This post is a sequence of In-Memory Data Management – Part I.
In this post, I will cover the Chapter 2 of the learning map showed in my previous post, which covers the following:
II – Foundations of database storage techniques
- Dictionary Encoding > Compression
- Data Layout > Row, Column, Hybrid
Without further ado, let’s start…
1. Dictionary Encoding > Compression
Since the CPU is much faster than memory, the memory is not the new bottleneck, as hard disk is no longer used to fetch data to the CPU.
The Dictionary Encoding is a compression technique that decreases the number of bits used to represent data and therefore, reduce the number of operation to get the data from main memory to CPU, enhancing system speed performance.
The dictionary encoding is the foundation to many other compression techniques which can be performed over encoded columns. This is achieved reducing the redundancy by replacing occurrences of values with shorter reference of those values by using the value dictionary and attribute vector. This default method of compression is applied to all columns. Later we can review a little more about compression, but first, let’s focus on the Dictionary Encoding over columns store.

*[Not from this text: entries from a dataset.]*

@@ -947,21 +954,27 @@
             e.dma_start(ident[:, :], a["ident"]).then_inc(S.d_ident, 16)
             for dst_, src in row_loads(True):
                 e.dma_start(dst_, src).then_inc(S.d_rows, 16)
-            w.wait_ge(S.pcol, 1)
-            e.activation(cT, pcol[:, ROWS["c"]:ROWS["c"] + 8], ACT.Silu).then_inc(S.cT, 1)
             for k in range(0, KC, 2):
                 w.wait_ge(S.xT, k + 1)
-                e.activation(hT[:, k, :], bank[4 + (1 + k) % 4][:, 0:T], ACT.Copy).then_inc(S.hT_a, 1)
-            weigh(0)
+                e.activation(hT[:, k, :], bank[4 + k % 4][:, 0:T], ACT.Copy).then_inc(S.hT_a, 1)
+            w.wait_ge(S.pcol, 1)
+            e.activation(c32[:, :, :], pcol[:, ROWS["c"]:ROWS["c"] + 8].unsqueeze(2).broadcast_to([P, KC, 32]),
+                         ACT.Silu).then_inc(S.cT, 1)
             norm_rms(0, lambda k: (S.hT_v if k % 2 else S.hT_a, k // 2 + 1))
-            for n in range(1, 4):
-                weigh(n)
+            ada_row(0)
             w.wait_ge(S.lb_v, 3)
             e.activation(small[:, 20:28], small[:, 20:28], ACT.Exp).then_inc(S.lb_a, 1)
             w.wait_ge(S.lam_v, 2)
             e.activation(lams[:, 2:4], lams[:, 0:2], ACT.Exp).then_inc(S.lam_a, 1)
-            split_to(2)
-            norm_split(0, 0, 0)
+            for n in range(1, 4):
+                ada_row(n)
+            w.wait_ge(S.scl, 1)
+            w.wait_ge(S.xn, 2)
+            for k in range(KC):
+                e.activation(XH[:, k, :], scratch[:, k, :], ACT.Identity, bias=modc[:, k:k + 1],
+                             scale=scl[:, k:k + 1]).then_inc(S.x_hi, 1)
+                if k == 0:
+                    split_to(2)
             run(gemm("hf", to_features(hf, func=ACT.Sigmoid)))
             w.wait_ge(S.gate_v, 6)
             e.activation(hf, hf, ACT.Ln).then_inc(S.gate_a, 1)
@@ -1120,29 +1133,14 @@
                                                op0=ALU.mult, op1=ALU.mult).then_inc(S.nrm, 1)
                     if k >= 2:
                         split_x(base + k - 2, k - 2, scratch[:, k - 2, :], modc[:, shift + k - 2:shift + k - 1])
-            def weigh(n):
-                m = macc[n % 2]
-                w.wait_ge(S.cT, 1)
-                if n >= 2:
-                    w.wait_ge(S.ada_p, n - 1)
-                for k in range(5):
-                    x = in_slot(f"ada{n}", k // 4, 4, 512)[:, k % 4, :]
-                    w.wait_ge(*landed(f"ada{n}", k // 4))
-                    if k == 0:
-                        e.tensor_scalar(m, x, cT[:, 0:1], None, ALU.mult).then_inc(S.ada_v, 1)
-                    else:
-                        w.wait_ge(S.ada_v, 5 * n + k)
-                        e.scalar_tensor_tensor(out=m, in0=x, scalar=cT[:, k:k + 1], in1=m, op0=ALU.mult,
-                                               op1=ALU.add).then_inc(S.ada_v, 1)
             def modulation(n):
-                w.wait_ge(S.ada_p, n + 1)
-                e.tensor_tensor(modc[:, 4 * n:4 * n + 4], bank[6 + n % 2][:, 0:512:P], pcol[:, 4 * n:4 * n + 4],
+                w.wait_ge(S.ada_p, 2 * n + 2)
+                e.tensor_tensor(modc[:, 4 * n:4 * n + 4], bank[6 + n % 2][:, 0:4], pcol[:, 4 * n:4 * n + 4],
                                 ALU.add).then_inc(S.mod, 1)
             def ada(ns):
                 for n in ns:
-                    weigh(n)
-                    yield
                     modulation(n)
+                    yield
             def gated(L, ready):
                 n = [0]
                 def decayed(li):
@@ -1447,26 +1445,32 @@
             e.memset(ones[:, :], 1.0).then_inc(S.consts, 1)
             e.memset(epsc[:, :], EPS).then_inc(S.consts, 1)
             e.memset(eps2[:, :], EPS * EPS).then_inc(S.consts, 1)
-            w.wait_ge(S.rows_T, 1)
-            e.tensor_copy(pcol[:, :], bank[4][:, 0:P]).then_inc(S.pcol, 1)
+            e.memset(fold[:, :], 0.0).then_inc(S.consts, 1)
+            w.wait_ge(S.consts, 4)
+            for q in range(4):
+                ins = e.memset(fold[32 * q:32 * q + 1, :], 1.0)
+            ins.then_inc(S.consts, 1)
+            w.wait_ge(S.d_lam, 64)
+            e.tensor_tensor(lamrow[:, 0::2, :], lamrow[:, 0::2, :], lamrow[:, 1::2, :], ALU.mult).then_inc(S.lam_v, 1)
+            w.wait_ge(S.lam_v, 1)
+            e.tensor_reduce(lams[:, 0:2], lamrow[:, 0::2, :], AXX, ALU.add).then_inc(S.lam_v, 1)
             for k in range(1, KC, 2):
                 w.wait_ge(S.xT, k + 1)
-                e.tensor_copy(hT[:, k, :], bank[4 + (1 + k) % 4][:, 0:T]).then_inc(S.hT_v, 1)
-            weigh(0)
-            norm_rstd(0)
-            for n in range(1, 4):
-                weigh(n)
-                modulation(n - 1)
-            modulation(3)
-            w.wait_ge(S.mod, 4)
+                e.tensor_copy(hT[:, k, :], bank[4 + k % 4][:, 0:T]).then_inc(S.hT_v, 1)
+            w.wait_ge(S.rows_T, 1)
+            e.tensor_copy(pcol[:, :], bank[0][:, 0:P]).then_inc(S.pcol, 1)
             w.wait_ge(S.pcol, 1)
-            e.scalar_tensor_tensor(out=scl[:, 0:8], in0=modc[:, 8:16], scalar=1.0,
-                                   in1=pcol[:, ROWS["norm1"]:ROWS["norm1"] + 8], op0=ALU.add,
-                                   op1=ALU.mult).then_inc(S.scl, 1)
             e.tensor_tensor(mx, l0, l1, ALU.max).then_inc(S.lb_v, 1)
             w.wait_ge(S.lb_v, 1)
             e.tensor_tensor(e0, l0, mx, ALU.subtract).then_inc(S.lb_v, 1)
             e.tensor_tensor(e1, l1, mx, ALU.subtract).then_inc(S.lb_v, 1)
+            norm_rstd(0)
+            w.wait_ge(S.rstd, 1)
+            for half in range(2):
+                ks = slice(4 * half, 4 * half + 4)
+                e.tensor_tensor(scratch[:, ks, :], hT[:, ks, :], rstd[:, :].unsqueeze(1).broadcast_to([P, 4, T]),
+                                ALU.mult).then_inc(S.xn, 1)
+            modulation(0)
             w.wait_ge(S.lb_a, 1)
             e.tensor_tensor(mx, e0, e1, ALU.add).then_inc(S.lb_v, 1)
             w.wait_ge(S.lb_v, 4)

Dictionary encoding is simple. It doesn’t mean that it is easy to learn, but it is easy to implement.
To those who have researched online or read Prof. Hasso Plattner documentation before reading this documentation, you know that I will use the world population as an example. It may sound repetitive, but it easy to general understanding.
The dictionary encoding works column-wise, so let’s assume that the world’s population is 8 billion people (it is actually 7.51B in July 2017 and expected to be 9.6B in 2050). Now let’s imagine a table with the following fields:
- First Name (fname)
- Last Name (lname)
- Gender (gender)
- Country (country)
- City (city)
- DOB (birthday)
Dictionary Encoding – Column
In the Dictionary Encoding, each column splits into 2 columns:
Dictionary – Will store all distinct values (atomic values) that appears in the column, each of them with a valueID (position). The dictionary can be unsorted or in sorted order (which allows fast interaction and it is good for inserts and joints).
Attribute Vector – Will have all ValueIDs to all entries in the column. The valueID encodes the actual value that was recorded in the column. The valueID will repeat as many times as a distinct value appears in the column. We replace the String by an Integer to represent that String as the Attribute Vector points to the dictionary via valueID.
Note that in the attribute vector, the valueID 33 appears twice (to the recIDs 59 and 62). That’s because in the column fname from our world_population table, James appears twice. The more often identical values appear, the greater are the compression-benefits.
The advantage of having a dictionary and an attribute vector to each column is that we only need a few number of bits to encode the fname, as there is low cardinality in the fname column (among 8 billion first names, the repetition is huge) and it is not needed to write all the characters of the fname every time a first name repeats. Modern CPU processors can calculate and build the output information very fast using the ValueID and recID (the relative position in the table).
How to retrieve the data then?
Let’s say our query is to list all humans in the world where the first name is Michelle in a database where it is dictionary encoded.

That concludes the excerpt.